Justyna Kanska is a Postdoctoral Scientist in the Center for Bioinformatics and Functional Genomics at Cedars-Sinai Medical Center in Los Angeles. She earned her M.Sc. in Molecular Biotechnology at Wroclaw University of Science and Technology in Poland, and received her Ph.D. in Developmental Biology at National University of Ireland, Galway.
During her doctoral studies in Dr. Uri Frank’s laboratory, she worked with the cnidarian model organism Hydractinia to identify the role of Nanos and Myc genes in stem cell lineage commitment and differentiation. In particular, Dr. Kanska found that Nanos plays a crucial role in neural cell fate determination, which was unknown prior to these studies. These results are highly relevant in the field of developmental biology, since the evolution of nervous system and mechanisms of maturation of neural progenitors remains poorly understood. For her studies on the Nanos gene, Dr. Kanska was awarded the Thomas Crawford Hayes Research Fund, as well as First Prize for best oral presentation in the “Regenerative Medicine” session at the Irish Young Life Scientists Symposium.
During her postdoctoral training in the laboratory of Dr.
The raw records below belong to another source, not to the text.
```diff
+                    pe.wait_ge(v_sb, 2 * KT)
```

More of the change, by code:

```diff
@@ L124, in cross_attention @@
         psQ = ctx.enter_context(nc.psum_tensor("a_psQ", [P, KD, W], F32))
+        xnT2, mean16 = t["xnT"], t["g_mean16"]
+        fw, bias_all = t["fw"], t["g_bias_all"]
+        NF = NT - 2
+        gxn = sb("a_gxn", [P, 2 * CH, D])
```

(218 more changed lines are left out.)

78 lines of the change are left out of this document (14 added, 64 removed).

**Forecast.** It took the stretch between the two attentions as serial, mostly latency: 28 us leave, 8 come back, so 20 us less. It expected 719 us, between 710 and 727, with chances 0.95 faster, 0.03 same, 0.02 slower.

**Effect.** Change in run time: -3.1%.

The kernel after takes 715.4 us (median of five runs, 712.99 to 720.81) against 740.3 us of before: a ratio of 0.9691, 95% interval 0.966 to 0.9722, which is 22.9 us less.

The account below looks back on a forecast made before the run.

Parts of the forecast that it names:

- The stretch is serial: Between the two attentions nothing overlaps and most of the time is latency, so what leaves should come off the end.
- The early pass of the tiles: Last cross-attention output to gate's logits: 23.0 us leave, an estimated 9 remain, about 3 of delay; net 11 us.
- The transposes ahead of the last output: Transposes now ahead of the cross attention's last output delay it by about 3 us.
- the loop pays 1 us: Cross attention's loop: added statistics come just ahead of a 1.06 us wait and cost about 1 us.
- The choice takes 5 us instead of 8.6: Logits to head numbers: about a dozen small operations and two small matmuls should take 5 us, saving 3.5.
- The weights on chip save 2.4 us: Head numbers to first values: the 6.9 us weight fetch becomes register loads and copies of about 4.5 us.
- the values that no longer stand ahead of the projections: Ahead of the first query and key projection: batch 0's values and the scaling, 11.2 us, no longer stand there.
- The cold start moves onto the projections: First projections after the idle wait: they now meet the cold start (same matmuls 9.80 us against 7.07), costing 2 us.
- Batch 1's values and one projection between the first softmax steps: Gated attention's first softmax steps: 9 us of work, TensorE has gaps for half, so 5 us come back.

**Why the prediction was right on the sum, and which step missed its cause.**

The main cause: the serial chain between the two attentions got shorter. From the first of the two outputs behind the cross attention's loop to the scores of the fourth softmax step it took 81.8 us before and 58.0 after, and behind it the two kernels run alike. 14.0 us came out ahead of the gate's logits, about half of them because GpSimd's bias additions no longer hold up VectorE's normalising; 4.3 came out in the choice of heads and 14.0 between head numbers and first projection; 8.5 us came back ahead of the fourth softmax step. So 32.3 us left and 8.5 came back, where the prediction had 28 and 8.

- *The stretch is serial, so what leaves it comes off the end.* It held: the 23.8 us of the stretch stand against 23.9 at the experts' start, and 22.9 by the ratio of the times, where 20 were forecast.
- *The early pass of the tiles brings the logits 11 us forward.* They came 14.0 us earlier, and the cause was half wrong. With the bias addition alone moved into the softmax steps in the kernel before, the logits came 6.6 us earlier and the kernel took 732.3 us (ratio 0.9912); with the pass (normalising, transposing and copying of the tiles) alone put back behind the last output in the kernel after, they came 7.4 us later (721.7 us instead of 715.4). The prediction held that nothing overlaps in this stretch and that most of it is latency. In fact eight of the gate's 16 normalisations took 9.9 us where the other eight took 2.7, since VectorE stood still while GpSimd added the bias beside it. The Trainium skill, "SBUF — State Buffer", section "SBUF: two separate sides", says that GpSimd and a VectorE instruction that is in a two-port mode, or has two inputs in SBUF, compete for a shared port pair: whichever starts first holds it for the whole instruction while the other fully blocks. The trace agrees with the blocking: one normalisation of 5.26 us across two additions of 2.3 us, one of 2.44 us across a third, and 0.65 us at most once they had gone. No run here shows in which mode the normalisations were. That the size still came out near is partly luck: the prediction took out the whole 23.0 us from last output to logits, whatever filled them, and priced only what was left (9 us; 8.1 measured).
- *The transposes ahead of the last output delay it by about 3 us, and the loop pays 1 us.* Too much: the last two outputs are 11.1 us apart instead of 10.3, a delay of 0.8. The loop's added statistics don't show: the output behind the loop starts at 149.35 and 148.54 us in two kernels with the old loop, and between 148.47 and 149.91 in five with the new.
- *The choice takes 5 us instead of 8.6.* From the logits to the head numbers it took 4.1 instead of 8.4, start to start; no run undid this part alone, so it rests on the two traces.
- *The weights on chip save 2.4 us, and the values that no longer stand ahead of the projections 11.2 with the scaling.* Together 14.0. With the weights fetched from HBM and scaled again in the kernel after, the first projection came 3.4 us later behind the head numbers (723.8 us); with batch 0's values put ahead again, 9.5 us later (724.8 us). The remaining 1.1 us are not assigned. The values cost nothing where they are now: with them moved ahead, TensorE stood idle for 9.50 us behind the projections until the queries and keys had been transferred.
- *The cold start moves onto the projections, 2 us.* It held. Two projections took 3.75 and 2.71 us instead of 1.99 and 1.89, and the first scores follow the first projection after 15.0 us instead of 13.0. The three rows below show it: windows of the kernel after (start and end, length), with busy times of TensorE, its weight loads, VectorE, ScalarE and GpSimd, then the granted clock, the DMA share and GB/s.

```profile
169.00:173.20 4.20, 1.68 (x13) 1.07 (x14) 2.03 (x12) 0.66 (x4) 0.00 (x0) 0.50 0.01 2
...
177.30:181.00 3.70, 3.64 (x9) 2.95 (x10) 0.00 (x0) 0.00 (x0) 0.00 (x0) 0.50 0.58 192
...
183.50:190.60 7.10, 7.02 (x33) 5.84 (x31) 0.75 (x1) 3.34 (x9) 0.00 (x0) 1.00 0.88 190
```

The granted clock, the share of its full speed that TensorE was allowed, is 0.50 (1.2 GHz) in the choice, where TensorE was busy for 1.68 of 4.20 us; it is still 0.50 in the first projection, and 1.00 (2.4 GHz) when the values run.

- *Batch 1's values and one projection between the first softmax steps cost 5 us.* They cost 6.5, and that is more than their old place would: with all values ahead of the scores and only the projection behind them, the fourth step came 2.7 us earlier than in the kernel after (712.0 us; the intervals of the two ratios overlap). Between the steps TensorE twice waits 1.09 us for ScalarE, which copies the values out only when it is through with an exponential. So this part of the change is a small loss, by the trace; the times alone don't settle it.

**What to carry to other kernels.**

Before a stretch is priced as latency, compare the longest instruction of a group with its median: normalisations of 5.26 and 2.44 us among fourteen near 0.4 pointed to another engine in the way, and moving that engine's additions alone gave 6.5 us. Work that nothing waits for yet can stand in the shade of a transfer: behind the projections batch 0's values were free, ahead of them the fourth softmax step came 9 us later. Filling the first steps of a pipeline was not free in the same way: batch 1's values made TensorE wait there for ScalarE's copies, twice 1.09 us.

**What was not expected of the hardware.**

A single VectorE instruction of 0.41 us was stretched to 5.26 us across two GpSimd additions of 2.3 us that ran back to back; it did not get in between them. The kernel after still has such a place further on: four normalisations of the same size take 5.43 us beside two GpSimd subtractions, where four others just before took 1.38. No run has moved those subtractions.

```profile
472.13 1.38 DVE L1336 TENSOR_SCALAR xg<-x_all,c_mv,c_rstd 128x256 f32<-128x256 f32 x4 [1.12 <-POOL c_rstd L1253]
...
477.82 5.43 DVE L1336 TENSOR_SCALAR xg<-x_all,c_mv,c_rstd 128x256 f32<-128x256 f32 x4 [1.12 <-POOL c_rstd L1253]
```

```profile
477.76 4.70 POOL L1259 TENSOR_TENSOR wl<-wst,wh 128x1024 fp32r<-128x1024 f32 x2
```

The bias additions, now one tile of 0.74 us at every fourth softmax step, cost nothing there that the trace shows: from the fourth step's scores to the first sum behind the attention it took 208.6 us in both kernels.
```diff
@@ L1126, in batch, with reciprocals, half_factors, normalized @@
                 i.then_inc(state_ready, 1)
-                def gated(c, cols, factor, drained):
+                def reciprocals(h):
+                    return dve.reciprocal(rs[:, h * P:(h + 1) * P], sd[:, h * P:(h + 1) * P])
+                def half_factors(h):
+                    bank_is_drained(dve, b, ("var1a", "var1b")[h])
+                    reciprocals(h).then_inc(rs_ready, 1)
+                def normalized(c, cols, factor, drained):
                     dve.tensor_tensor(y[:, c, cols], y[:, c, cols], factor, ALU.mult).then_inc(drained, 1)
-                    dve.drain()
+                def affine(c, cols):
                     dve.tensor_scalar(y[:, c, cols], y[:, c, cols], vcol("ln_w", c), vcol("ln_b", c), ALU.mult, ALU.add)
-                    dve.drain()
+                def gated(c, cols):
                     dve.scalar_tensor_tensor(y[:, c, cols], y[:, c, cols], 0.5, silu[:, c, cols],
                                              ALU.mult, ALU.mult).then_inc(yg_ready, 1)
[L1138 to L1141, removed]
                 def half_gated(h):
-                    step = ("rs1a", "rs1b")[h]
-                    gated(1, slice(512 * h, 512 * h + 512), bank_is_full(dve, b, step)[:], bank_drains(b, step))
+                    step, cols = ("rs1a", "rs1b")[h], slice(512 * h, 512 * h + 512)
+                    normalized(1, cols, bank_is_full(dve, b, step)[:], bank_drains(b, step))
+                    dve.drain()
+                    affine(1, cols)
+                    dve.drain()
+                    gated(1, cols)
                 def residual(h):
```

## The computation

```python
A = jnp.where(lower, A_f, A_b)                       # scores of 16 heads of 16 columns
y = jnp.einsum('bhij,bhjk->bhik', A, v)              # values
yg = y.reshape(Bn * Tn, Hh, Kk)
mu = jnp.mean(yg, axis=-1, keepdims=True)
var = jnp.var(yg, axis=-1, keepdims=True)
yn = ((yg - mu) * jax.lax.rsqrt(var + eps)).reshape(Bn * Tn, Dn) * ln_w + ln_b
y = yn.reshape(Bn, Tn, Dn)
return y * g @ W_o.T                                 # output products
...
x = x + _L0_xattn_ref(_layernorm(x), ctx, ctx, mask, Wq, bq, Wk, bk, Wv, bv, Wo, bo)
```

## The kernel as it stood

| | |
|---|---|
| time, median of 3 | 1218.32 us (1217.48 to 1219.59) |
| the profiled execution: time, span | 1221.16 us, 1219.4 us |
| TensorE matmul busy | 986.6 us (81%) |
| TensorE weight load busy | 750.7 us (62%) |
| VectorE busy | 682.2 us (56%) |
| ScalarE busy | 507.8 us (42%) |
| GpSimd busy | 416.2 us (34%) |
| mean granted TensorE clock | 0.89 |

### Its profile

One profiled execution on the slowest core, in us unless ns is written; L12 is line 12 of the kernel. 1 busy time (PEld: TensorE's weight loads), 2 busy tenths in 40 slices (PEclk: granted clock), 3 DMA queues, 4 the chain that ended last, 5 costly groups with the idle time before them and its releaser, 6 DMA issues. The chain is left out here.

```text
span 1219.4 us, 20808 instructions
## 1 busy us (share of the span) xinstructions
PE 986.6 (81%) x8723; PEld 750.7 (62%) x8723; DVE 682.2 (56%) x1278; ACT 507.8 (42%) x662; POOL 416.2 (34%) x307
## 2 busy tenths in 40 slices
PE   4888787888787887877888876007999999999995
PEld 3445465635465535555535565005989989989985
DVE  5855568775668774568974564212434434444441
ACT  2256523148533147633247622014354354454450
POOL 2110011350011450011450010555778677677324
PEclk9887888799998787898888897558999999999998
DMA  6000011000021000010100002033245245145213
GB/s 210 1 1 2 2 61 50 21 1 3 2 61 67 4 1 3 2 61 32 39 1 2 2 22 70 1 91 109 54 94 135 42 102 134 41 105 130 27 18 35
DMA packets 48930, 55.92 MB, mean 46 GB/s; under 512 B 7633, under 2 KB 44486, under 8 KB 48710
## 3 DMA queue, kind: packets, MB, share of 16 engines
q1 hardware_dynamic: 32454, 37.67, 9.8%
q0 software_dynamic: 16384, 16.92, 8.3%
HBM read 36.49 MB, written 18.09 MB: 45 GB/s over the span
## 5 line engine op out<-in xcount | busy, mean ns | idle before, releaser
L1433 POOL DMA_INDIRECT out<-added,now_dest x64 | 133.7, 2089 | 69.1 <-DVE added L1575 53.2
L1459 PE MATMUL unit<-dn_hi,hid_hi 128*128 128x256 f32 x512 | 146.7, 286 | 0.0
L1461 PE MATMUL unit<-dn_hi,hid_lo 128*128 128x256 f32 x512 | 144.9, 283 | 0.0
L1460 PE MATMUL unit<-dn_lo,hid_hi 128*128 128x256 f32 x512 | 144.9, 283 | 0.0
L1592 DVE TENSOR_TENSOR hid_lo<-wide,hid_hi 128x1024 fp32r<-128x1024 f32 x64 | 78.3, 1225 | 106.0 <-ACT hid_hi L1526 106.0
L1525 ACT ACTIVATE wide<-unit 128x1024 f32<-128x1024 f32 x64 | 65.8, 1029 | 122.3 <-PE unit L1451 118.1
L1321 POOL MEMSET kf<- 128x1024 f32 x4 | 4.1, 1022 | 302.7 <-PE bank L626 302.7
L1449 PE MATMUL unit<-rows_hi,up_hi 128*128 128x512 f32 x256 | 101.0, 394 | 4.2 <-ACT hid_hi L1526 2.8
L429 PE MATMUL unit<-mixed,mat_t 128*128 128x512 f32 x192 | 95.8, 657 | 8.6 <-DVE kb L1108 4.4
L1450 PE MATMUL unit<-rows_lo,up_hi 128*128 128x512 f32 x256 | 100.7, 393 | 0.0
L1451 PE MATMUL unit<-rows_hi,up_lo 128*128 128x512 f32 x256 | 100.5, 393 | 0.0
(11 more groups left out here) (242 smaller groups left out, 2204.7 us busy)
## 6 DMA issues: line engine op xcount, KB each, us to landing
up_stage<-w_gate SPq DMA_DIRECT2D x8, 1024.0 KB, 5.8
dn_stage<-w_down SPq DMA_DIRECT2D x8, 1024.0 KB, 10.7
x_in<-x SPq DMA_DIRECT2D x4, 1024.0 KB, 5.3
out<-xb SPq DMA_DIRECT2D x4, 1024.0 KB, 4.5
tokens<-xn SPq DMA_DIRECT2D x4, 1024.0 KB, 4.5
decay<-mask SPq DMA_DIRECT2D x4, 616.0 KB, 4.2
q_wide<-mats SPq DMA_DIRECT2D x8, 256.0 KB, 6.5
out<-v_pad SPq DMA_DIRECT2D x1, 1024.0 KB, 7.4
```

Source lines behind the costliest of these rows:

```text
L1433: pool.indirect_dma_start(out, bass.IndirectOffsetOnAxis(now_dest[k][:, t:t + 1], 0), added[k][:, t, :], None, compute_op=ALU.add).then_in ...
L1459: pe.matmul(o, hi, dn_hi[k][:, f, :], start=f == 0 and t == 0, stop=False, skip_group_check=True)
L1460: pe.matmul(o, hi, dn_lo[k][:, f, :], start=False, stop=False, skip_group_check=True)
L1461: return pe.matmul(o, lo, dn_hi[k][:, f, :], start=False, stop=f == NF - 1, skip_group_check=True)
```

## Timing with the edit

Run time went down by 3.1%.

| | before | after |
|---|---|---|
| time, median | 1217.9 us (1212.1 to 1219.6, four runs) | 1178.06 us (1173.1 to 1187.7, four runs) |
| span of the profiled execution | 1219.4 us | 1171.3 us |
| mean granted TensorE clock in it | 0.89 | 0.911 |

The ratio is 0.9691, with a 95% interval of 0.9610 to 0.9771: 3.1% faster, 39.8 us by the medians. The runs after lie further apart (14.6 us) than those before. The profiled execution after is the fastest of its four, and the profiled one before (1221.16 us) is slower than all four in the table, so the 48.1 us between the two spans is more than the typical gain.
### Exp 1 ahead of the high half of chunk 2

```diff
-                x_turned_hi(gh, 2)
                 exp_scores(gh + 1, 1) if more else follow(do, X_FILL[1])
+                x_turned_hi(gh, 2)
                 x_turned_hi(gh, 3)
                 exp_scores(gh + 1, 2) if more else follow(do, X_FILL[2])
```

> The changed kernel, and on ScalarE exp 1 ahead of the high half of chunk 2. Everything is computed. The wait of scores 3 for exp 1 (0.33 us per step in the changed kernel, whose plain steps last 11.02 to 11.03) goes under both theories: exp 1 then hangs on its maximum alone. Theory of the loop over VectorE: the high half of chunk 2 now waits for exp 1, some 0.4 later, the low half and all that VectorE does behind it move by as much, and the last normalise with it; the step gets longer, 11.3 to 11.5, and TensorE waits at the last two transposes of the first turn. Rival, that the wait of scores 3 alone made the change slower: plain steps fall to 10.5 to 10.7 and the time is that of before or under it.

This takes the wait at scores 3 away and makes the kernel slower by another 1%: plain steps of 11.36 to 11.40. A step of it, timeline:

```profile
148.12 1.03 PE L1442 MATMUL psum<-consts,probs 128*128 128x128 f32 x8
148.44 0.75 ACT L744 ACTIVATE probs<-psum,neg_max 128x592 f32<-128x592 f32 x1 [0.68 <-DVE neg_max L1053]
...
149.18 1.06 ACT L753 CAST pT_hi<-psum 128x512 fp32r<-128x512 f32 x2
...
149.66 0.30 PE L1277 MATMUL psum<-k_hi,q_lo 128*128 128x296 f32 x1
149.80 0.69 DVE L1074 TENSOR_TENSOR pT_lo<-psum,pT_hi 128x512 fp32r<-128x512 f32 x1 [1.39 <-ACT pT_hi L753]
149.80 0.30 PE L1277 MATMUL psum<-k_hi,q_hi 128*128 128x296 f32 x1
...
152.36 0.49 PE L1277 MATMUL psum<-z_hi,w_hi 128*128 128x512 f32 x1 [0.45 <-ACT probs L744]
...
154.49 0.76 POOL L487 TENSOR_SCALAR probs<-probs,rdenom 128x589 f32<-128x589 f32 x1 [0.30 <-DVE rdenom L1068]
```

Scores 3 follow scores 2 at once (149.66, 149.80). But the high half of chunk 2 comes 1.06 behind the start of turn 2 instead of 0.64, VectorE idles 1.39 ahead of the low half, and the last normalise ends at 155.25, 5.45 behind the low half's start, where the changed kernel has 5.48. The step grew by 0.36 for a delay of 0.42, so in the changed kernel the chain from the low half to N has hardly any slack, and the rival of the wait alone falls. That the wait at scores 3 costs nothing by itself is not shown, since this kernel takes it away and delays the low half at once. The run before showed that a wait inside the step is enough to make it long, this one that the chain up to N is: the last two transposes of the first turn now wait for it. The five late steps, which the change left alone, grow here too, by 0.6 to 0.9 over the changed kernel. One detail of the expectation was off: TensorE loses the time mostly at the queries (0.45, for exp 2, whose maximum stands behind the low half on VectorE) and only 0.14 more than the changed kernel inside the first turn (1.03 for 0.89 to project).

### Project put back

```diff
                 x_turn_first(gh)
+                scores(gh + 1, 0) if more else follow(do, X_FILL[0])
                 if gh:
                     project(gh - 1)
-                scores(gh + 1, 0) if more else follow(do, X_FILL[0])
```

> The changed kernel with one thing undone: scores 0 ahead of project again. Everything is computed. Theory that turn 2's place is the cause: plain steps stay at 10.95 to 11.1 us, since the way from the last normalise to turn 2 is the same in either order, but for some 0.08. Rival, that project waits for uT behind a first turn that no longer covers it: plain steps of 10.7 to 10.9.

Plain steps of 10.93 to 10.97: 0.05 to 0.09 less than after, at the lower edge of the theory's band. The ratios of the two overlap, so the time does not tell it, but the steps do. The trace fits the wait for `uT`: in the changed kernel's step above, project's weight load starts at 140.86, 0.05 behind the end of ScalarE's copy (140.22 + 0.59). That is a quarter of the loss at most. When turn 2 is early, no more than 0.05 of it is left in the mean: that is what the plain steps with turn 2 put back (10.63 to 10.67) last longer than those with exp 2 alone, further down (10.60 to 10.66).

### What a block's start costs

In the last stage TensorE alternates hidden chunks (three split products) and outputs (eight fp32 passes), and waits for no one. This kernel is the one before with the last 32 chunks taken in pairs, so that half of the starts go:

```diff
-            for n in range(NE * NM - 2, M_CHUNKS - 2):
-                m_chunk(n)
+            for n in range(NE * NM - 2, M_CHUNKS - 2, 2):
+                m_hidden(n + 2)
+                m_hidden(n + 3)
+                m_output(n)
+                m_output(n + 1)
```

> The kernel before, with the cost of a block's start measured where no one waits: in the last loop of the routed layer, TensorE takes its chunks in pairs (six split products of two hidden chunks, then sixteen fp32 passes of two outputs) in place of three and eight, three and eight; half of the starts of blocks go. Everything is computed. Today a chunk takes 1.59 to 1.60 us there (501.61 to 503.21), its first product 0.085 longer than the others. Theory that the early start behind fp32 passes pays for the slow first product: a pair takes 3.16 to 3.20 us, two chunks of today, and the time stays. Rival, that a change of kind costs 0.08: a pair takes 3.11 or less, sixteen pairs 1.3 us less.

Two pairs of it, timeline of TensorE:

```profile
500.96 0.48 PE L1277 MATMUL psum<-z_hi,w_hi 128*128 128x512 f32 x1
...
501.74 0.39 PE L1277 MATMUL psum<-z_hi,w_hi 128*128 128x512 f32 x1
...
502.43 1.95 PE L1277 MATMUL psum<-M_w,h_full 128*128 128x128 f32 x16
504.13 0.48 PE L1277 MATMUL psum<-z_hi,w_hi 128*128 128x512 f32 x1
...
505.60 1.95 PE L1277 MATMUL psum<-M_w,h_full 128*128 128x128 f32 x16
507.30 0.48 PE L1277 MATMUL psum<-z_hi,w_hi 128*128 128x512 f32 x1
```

Wolf R. Wiedemeyer at Cedars-Sinai Women's Cancer Program, Dr. Kanska studied the biology and vulnerabilities of the mesenchymal subtype of High Grade Serous Ovarian Cancer (HGSOC). Her research was focused on the role of ETV5, NNMT, and nutritional stress in the evolution, metastasis and drug resistance of HGSOC. Dr. Kanska’s work on the NNMT gene was recognized by the Marsha Rivkin Center for Ovarian Cancer Research and the American Association for Cancer Research on the 11th Biennial Ovarian Cancer Research Symposium, where Dr. Kanska was awarded the competitive Scholar-in Training Award. Currently, her work in Dr. Gayther’s laboratory is focused on modeling early genetic events contributing to oncogenic transformation of ovarian cancer precursor cells, as well as identifying targetable synthetic lethal genes for these genetic events. p53 mutation was found to be ubiquitously shared among all HGSOC patients, and thus, one of Dr. Kanska’s research projects focuses on identifying synthetic lethality for p53-mutant fallopian tube epithelial cells. Dr. Kanska believes that studying these ovarian cancer precursor models will allow her to find prophylactic targets in order to eliminate pre-cancerous p53-mutant cells before cancer arises. In her research, she is employing high-throughput CRISPR/Cas9 screens to functionally address these biological questions. Clinically, her studies provide a strong potential for development of novel and much needed therapeutic targets for HGSOC.